Starting in vitro fertilization (IVF) often means walking into the unknown you know there will be injections, scans, and a wait, but no one tells you exactly what happens on which day. This guide breaks the entire cycle down week by week, using real clinical timelines, so you know what to expect at every stage. Whether you’re preparing for a fresh transfer or a frozen one, the roadmap below removes the guesswork
Before Week 1: Pre-Cycle Testing and Preparation
About a month before injections begin, your fertility team builds your personal treatment plan. This includes an AMH blood test and an antral follicle count scan to estimate how your ovaries are likely to respond. Thyroid and prolactin levels are also checked, since imbalances here can affect implantation.
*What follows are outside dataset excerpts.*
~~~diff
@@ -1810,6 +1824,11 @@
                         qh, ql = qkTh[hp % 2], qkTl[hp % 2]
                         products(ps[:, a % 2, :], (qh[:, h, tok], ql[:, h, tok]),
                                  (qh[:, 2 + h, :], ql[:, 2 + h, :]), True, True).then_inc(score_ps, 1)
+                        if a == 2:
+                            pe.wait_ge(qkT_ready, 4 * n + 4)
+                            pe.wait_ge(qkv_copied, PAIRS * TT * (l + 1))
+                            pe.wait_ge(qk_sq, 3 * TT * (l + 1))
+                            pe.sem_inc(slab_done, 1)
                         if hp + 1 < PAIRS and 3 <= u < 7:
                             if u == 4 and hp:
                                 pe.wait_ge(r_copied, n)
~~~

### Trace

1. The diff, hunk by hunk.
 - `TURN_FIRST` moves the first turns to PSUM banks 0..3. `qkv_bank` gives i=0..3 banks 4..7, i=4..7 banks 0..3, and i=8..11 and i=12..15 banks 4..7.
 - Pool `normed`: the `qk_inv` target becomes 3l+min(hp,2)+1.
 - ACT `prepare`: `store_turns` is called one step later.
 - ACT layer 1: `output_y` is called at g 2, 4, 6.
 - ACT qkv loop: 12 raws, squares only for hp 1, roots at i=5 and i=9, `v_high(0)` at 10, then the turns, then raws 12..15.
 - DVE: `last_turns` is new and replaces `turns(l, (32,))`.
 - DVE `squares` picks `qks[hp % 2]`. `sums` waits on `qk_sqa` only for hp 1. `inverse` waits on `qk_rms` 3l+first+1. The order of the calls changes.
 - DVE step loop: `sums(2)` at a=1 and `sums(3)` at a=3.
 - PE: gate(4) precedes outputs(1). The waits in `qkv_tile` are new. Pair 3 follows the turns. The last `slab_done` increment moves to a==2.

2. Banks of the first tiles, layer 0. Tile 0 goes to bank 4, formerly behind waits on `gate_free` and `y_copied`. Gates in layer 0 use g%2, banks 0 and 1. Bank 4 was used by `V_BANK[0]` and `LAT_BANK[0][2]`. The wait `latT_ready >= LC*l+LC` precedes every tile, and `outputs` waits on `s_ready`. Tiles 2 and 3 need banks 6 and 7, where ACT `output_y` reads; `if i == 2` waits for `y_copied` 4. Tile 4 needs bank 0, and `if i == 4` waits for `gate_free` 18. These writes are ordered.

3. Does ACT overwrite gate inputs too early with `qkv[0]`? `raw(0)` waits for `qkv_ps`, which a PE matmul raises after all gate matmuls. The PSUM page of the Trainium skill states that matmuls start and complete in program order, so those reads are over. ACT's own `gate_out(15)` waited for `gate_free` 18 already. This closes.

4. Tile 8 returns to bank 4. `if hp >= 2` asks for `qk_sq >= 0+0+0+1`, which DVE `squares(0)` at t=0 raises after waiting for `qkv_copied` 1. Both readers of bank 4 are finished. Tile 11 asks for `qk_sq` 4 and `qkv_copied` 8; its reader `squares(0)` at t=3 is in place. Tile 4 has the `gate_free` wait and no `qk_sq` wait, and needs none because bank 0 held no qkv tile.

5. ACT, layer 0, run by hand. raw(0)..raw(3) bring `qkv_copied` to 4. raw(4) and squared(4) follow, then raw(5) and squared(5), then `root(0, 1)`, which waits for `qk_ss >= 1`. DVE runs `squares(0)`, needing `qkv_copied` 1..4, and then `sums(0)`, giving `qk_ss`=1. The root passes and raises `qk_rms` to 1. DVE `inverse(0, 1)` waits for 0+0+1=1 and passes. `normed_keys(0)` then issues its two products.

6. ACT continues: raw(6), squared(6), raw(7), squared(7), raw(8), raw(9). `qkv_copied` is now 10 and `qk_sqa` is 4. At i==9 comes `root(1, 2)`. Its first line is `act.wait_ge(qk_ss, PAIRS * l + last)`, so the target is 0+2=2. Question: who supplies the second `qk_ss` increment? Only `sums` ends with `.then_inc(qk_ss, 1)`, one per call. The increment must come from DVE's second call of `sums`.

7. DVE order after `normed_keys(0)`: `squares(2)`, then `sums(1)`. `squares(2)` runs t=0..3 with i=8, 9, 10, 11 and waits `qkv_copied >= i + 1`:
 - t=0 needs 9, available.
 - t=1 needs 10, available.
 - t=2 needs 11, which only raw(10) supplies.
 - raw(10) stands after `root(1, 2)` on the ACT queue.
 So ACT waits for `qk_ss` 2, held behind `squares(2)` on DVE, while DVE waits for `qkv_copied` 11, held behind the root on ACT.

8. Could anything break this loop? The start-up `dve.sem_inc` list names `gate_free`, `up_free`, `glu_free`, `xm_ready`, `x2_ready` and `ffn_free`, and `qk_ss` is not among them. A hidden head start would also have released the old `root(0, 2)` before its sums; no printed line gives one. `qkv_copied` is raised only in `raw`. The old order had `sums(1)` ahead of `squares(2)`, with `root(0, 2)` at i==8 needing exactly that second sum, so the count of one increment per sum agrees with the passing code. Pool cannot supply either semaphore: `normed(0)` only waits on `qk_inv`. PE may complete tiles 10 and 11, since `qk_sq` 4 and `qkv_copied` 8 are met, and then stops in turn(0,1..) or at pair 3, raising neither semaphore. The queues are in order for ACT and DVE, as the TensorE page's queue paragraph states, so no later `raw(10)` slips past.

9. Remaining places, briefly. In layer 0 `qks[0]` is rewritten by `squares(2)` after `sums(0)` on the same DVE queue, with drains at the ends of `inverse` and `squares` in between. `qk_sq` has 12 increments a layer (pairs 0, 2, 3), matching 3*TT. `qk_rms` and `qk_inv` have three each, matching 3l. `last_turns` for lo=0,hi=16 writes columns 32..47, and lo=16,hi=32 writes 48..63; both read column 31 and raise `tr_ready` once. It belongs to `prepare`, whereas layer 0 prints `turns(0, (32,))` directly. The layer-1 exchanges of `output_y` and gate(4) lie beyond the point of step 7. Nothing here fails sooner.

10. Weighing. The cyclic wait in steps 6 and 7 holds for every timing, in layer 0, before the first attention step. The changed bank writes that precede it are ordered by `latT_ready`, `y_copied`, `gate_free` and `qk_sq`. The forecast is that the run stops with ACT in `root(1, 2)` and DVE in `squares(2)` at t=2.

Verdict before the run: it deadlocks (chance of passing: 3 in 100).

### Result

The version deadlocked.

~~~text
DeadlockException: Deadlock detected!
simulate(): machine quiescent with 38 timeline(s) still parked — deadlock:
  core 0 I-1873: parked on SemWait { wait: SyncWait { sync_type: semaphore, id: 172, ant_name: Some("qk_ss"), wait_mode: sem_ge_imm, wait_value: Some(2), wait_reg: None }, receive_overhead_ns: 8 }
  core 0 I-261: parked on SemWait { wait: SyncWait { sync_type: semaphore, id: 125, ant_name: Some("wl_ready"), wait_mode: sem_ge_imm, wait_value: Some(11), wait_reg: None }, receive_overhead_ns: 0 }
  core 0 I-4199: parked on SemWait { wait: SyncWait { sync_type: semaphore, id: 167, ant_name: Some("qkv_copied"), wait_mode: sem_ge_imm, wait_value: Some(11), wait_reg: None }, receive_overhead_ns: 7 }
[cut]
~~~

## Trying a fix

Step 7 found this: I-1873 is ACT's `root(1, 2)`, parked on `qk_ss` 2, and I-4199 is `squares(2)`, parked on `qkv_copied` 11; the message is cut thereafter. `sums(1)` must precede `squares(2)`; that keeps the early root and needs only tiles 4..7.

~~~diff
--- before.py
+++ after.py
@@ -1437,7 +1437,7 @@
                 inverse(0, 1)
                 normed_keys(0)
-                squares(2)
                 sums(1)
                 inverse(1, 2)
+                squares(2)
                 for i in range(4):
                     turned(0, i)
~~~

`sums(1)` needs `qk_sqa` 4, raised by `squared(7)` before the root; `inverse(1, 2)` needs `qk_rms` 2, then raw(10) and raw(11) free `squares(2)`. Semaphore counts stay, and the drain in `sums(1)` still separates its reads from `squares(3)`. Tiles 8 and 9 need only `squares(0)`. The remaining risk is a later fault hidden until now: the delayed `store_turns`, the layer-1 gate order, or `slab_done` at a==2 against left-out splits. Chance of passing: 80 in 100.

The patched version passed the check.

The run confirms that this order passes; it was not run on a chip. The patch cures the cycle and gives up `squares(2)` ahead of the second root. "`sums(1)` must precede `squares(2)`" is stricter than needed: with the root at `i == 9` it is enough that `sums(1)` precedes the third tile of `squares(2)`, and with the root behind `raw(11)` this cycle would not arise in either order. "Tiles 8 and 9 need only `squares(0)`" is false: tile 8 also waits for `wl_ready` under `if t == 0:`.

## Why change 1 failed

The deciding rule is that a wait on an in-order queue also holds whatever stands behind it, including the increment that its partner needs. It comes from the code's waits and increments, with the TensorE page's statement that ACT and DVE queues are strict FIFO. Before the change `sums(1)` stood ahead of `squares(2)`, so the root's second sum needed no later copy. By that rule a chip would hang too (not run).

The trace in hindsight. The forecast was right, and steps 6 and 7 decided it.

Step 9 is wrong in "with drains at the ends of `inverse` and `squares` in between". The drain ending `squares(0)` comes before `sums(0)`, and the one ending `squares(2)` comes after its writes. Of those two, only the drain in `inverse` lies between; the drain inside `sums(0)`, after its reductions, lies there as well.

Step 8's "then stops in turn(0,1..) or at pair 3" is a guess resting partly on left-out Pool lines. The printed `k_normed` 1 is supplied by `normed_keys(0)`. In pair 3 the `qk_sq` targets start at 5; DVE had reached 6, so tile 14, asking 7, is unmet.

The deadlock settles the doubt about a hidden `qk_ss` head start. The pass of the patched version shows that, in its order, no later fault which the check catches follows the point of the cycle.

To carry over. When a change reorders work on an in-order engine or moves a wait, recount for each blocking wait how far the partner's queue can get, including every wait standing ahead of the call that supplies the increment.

Semen analysis looks at volume, concentration, motility, and morphology, and helps decide whether conventional insemination or ICSI will be used later. A uterine scan or hysteroscopy also checks for polyps, adhesions, or fibroids that could get in the way of implantation. If anything abnormal shows up, it’s usually corrected before stimulation begins.
If everything looks clear, most patients start birth control pills or estrogen tablets in the cycle before stimulation. This “priming” step suppresses your natural hormone signals so that one follicle doesn’t grow ahead of the rest. The goal is simple: get your whole follicle group growing on the same schedule once injections start.
Some patients particularly those on a long agonist protocol begin a GnRH agonist injection around Day 21 of the prior cycle. This down-regulates the pituitary gland early, giving your doctor tighter control over the stimulation phase that follows.
Week 1: Starting Your Injections
Cycle Day 1 is the first day of full, bright-red bleeding this is when your IVF clock officially starts. Around Day 2 or 3, a baseline scan and blood test confirm your ovaries are quiet and ready for stimulation. Once cleared, you begin daily hormone injections.
These injections contain gonadotropins lab-made versions of the hormones your body already makes, just at a higher dose. Normally, only one follicle matures each month while the rest are lost. IVF medication is designed to rescue that entire group so multiple eggs can mature at once.
Injections are usually given at the same time each evening to keep hormone levels steady day to day. The starting dose depends on your age, BMI, AMH level, and how your ovaries responded in any previous cycles, with most protocols aiming for 8 to 15 healthy follicles by the end of stimulation.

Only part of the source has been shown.